Review
Copyright ©The Author(s) 2016. Published by Baishideng Publishing Group Inc. All rights reserved.
World J Diabetes. Oct 15, 2016; 7(18): 423-432
Published online Oct 15, 2016. doi: 10.4239/wjd.v7.i18.423
Update on pre-diabetes: Focus on diagnostic criteria and cardiovascular risk
Antonino Di Pino, Francesca Urbano, Salvatore Piro, Francesco Purrello, Agata Maria Rabuazzo
Antonino Di Pino, Francesca Urbano, Salvatore Piro, Francesco Purrello, Agata Maria Rabuazzo, Department of Clinical and Experimental Medicine, University of Catania, 95122 Catania, Italy
Author contributions: Di Pino A wrote the manuscript; Urbano F reviewed and edited the manuscript; Piro S, Purrello F and Rabuazzo AM reviewed and edited the manuscript.
Conflict-of-interest statement: The authors declare no conflict of interest for this article.
Open-Access: This article is an open-access article which was selected by an in-house editor and fully peer-reviewed by external reviewers. It is distributed in accordance with the Creative Commons Attribution Non Commercial (CC BY-NC 4.0) license, which permits others to distribute, remix, adapt, build upon this work non-commercially, and license their derivative works on different terms, provided the original work is properly cited and the use is non-commercial.

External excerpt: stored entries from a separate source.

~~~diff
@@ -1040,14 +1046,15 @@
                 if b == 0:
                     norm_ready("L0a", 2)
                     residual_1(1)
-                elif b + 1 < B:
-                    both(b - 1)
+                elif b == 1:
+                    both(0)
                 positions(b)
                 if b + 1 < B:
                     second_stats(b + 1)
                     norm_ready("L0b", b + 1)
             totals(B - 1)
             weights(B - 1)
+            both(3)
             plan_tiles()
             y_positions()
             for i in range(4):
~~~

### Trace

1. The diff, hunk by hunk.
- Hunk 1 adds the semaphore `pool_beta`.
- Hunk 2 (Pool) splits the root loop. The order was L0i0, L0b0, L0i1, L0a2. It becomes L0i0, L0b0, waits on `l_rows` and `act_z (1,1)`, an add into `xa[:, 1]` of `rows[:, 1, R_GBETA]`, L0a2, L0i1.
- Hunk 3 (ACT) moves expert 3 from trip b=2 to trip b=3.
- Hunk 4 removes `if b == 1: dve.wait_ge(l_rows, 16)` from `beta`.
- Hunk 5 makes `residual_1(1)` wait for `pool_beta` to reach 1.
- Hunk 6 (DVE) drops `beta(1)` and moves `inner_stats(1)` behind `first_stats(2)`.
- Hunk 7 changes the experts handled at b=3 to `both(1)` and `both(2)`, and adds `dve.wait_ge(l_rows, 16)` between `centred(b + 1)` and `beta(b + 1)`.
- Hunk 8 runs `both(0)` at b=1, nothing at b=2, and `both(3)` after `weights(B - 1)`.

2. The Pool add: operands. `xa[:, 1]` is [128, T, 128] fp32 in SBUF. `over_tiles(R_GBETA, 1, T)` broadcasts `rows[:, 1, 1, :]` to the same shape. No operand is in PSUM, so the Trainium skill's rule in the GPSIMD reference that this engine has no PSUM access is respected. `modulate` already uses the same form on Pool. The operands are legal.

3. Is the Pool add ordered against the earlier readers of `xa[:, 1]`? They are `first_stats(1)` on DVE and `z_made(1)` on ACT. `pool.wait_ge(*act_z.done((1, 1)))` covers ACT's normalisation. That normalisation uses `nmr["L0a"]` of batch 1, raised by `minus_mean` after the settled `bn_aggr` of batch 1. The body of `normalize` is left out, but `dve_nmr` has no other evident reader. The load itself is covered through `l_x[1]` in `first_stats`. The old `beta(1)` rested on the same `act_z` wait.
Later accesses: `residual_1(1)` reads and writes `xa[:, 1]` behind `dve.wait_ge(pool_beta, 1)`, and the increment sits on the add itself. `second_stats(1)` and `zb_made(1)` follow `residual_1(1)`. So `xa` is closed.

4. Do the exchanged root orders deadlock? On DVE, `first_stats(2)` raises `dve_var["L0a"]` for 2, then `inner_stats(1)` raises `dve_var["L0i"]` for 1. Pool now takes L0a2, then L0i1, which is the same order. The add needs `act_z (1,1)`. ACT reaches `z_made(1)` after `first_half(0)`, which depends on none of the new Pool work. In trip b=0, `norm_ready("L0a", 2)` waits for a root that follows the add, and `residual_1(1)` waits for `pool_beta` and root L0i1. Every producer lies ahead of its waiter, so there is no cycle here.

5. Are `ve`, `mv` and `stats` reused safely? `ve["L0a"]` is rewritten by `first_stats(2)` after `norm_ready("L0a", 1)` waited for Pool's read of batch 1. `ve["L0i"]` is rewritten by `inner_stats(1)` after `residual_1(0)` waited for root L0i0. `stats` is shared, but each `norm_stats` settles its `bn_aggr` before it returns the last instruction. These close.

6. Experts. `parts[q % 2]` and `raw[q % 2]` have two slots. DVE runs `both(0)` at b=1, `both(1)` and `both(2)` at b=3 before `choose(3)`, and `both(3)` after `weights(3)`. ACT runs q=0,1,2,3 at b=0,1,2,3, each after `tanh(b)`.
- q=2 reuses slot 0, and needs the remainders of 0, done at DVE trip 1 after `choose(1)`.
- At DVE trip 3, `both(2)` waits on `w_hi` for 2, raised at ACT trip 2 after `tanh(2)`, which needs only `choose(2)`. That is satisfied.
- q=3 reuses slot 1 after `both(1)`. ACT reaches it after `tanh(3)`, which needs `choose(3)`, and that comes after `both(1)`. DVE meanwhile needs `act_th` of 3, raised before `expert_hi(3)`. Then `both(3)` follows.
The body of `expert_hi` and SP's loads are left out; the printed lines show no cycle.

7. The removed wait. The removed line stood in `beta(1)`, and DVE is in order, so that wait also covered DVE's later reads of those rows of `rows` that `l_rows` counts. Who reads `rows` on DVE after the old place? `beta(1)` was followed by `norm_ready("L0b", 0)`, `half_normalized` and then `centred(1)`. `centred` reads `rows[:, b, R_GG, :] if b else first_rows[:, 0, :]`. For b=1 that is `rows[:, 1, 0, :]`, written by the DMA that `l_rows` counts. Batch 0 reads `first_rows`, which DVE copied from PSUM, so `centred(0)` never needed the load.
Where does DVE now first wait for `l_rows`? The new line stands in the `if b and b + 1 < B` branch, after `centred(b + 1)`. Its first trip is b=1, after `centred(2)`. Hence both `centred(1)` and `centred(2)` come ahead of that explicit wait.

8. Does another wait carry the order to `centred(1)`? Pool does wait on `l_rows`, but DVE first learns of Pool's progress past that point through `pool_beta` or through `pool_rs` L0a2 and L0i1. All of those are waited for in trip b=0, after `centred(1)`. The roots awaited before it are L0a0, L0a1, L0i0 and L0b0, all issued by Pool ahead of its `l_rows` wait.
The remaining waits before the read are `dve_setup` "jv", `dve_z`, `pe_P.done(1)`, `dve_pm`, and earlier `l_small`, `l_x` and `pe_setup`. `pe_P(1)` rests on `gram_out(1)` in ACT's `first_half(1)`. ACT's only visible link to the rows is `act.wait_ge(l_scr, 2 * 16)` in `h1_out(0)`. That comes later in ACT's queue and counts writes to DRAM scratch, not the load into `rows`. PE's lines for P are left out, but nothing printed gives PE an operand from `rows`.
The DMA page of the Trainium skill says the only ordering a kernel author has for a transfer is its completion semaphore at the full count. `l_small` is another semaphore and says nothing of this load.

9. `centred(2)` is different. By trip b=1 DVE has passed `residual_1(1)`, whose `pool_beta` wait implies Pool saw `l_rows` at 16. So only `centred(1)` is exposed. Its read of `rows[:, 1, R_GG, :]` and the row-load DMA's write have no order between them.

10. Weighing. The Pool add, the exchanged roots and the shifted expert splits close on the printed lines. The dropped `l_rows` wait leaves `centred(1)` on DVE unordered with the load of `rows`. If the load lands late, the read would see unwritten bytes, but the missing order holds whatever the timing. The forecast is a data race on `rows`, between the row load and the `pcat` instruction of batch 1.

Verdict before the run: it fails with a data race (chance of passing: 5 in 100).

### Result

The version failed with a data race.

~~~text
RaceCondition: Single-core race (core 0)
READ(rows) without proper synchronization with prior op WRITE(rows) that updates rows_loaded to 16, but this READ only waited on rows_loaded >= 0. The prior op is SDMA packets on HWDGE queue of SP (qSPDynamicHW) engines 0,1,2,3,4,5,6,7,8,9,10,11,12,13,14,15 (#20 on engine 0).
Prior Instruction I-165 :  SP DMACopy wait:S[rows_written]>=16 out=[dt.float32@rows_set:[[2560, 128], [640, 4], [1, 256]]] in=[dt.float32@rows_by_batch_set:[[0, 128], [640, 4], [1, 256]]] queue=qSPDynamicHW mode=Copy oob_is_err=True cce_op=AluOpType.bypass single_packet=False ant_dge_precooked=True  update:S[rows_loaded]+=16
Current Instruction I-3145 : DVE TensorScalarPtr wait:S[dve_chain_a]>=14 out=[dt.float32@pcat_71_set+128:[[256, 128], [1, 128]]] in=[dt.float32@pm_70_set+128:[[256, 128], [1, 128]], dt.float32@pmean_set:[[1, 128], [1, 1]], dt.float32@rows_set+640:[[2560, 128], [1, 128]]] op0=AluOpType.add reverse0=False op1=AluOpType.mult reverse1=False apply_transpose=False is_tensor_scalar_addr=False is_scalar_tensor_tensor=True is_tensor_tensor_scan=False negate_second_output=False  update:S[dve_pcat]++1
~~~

See: http://creativecommons.org/licenses/by-nc/4.0/
Correspondence to: Francesco Purrello, MD, Department of Clinical and Experimental Medicine, University of Catania, Via Palermo, 95122 Catania, Italy. fpurrell@unict.it
Telephone: +39-09-57598401 Fax: +39-09-57598421
Received: April 8, 2016
Peer-review started: April 8, 2016
First decision: June 12, 2016
Revised: July 22, 2016
Accepted: August 11, 2016
Article in press: August 15, 2016
Published online: October 15, 2016
Abstract

Pre-diabetes, which is typically defined as blood glucose concentrations higher than normal but lower than the diabetes threshold, is a high-risk state for diabetes and cardiovascular disease development. As such, it represents three groups of individuals: Those with impaired fasting glucose (IFG), those with impaired glucose tolerance (IGT) and those with a glycated haemoglobin (HbA1c) between 39-46 mmol/mol. Several clinical trials have shown the important role of IFG, IGT and HbA1c-pre-diabetes as predictive tools for the risk of developing type 2 diabetes. Moreover, with regard to cardiovascular disease, pre-diabetes is associated with more advanced vascular damage compared with normoglycaemia, independently of confounding factors. In view of these observations, diagnosis of pre-diabetes is mandatory to prevent or delay the development of the disease and its complications; however, a number of previous studies reported that the concordance between pre-diabetes diagnoses made by IFG, IGT or HbA1c is scarce and there are conflicting data as to which of these methods best predicts cardiovascular disease. This review highlights recent studies and current controversies in the field. In consideration of the expected increased use of HbA1c as a screening tool to identify individuals with alteration of glycaemic homeostasis, we focused on the evidence regarding the ability of HbA1c as a diagnostic tool for pre-diabetes and as a useful marker in identifying patients who have an increased risk for cardiovascular disease. Finally, we reviewed the current evidence regarding non-traditional glycaemic biomarkers and their use as alternatives to or additions to traditional ones.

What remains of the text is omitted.